What was actually billed and what was scoped separately
The Viking refrigerator dual-subsystem repair on this visit: $3,466.68 CAD total payment, covering the green harness replacement, the sealed-system service (Schrader valve correction, evacuation, and recharge), the diagnostic work, and the on-site labour for a substantial 160-minute scope. The work order documents the total as a consolidated charge rather than itemizing parts, labour, refrigerant, and service-call lines separately.
Components replaced:
- Viking UI control wiring harness (part #PE950174, green colour code) — carries signal between the user interface panel and the main control board; the failed unit had stopped delivering correct UI input to the control logic, producing the user-side control complaints
Sealed-system service performed:
- Schrader access valve tightened to manufacturer specification — restoring the sealed loop and stopping the refrigerant leak at the prior-service-defect point.
- System evacuated to vacuum — clearing air and moisture from the lines before recharging.
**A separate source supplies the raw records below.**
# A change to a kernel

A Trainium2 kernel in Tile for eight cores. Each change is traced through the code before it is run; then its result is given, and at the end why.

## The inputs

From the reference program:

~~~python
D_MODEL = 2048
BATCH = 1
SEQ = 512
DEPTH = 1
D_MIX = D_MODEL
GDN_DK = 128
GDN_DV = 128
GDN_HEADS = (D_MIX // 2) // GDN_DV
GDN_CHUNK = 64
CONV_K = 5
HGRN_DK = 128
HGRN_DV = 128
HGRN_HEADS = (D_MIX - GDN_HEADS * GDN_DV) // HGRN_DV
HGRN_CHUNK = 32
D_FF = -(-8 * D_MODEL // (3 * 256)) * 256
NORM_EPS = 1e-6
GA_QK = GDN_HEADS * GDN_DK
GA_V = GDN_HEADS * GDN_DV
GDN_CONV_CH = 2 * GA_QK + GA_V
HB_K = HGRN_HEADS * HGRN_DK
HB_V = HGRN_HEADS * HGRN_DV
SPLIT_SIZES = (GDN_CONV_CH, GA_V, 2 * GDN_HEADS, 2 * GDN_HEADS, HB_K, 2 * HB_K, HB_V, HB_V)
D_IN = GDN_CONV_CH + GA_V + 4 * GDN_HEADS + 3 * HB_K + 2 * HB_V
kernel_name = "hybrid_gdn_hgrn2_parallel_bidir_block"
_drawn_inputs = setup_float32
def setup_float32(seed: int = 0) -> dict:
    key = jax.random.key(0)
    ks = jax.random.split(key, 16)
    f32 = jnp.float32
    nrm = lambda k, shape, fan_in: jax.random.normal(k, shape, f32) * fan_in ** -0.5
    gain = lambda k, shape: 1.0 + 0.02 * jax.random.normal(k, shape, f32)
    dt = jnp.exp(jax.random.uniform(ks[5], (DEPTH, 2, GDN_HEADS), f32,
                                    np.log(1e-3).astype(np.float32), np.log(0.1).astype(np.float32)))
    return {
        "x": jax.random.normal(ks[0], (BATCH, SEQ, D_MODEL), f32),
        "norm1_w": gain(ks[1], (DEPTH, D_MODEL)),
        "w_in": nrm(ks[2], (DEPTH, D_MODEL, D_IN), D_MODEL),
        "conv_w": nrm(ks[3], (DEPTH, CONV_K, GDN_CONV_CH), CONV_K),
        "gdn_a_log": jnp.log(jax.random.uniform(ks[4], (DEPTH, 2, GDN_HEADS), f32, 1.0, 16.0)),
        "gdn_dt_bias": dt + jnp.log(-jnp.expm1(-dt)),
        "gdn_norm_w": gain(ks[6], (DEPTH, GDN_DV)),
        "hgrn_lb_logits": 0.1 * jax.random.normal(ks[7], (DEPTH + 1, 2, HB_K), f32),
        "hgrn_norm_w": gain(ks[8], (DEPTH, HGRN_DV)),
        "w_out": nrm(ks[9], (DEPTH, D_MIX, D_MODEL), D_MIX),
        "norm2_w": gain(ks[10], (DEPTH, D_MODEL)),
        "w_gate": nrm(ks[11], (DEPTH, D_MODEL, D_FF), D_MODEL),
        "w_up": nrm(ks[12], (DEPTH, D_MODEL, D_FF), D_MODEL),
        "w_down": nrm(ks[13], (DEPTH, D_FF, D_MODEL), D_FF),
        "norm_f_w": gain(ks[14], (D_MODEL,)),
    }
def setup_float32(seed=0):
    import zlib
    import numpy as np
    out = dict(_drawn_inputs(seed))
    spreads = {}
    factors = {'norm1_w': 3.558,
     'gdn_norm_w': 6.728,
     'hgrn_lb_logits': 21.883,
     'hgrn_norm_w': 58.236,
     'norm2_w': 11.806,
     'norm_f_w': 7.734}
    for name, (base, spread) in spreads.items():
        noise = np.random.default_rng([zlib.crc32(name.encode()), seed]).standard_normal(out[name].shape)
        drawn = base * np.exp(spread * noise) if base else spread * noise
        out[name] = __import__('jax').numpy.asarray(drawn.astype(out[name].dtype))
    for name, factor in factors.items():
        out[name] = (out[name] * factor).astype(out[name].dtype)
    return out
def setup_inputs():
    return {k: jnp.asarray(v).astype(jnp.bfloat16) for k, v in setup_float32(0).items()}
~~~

- System recharged with the correct refrigerant to manufacturer specifications.
- Post-repair pressure verification — confirming the system was holding and cooling cycles were normal on both compartments.
The built-in oven quotation prepared on the same visit was issued as a separate scope, with its own line items, for the customer to authorize independently if they choose to proceed.
What this case demonstrates
Two-subsystem diagnosis and repair in one visit is the right answer when the underlying faults are independent. A loose Schrader valve on a sealed system and a failed green harness on the UI control are two completely unrelated failures that happen to be on the same unit. A less comprehensive approach would have addressed the visible UI symptom, closed the file, and left the slow refrigerant loss for the next service call when the cooling failure finally showed up. Catching both in one visit means one trip, one labour line, and no separate callback when the second subsystem’s symptoms surface on their own.
Honest disclosure of prior-service issues — without dramatizing them — is the kind of work that builds long-term customer trust. The loose Schrader valve was documented in the work order as the leak source, fixed correctly, and reported back to the customer without theatrics. The “parts no longer available” misinformation about the adjacent oven was corrected with an actual parts quote rather than a dismissive comment. Both corrections gave the customer back accurate information to make their own decisions.
OEM-only parts are the only defensible choice on premium built-in refrigeration. The Viking green harness is a brand-specific connector design matched to the unit’s UI control architecture; the sealed-system refrigerant is the specific type and quantity Viking engineered the system around. Generic substitution at either point would have introduced tolerance mismatches that would have shortened the life of the repair.
Canmore service is its own operational capability. The Silvertip community is an estate-home development on Canmore’s south flank, adjacent to the Silvertip Golf Resort, with property values in the $2M to $10M+ range. The drive from Calgary runs over an hour each way, in the mountain corridor between the city and Banff. Most Calgary appliance shops do not make that trip. This is TechVill’s second documented Canmore case, after a Heartland refrigerator repair in Three Sisters Mountain Village — both serviced by the same technician, covering two of Canmore’s premier mountain residential communities.